**WHAT THE TASK ASKS**
In full and word for word, give the records again.

**RECORDS TO PROCESS**

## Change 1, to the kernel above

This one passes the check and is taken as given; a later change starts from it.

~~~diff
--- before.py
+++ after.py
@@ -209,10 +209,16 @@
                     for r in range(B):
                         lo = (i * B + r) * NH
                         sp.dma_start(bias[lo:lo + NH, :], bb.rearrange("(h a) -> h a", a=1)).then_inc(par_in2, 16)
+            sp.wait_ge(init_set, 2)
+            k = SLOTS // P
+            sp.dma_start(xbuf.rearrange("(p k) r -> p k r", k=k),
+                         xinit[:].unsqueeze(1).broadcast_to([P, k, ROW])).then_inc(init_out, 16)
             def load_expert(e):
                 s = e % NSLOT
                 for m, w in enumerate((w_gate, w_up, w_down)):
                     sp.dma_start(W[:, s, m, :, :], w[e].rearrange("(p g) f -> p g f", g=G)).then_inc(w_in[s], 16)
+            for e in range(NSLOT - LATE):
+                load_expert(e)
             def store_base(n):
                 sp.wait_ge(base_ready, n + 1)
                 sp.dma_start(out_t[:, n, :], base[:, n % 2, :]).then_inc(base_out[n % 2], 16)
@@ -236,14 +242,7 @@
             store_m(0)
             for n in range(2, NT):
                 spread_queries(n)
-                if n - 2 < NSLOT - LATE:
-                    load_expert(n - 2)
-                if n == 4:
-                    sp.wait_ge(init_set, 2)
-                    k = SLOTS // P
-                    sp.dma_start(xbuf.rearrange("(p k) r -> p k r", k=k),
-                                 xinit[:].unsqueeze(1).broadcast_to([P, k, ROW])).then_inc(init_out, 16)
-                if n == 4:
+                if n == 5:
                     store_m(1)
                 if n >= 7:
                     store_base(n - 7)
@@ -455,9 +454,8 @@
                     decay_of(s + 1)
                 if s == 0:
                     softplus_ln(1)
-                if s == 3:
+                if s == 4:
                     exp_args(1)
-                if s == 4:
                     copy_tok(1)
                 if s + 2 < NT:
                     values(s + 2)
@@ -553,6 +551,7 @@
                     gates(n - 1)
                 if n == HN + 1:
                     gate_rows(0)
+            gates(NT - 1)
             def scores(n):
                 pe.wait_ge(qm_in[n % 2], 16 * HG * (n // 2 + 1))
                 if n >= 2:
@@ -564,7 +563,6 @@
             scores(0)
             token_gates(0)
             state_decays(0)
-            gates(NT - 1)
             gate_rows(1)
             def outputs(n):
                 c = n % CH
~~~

**ANSWER BOX**
## Change 1, to the kernel above

This one passes the check and is taken as given; a later change starts from it.

~~~diff
--- before.py
+++ after.py
@@ -209,10 +209,16 @@
                     for r in range(B):
                         lo = (i * B + r) * NH
                         sp.dma_start(bias[lo:lo + NH, :], bb.rearrange("(h a) -> h a", a=1)).then_inc(par_in2, 16)
+            sp.wait_ge(init_set, 2)
+            k = SLOTS // P
+            sp.dma_start(xbuf.rearrange("(p k) r -> p k r", k=k),
+                         xinit[:].unsqueeze(1).broadcast_to([P, k, ROW])).then_inc(init_out, 16)
             def load_expert(e):
                 s = e % NSLOT
                 for m, w in enumerate((w_gate, w_up, w_down)):
                     sp.dma_start(W[:, s, m, :, :], w[e].rearrange("(p g) f -> p g f", g=G)).then_inc(w_in[s], 16)
+            for e in range(NSLOT - LATE):
+                load_expert(e)
             def store_base(n):
                 sp.wait_ge(base_ready, n + 1)
                 sp.dma_start(out_t[:, n, :], base[:, n % 2, :]).then_inc(base_out[n % 2], 16)
@@ -236,14 +242,7 @@
             store_m(0)
             for n in range(2, NT):
                 spread_queries(n)
-                if n - 2 < NSLOT - LATE:
-                    load_expert(n - 2)
-                if n == 4:
-                    sp.wait_ge(init_set, 2)
-                    k = SLOTS // P
-                    sp.dma_start(xbuf.rearrange("(p k) r -> p k r", k=k),
-                                 xinit[:].unsqueeze(1).broadcast_to([P, k, ROW])).then_inc(init_out, 16)
-                if n == 4:
+                if n == 5:
                     store_m(1)
                 if n >= 7:
                     store_base(n - 7)
@@ -455,9 +454,8 @@
                     decay_of(s + 1)
                 if s == 0:
                     softplus_ln(1)
-                if s == 3:
+                if s == 4:
                     exp_args(1)
-                if s == 4:
                     copy_tok(1)
                 if s + 2 < NT:
                     values(s + 2)
@@ -553,6 +551,7 @@
                     gates(n - 1)
                 if n == HN + 1:
                     gate_rows(0)
+            gates(NT - 1)
             def scores(n):
                 pe.wait_ge(qm_in[n % 2], 16 * HG * (n // 2 + 1))
                 if n >= 2:
@@ -564,7 +563,6 @@
             scores(0)
             token_gates(0)
             state_decays(0)
-            gates(NT - 1)
             gate_rows(1)
             def outputs(n):
                 c = n % CH
~~~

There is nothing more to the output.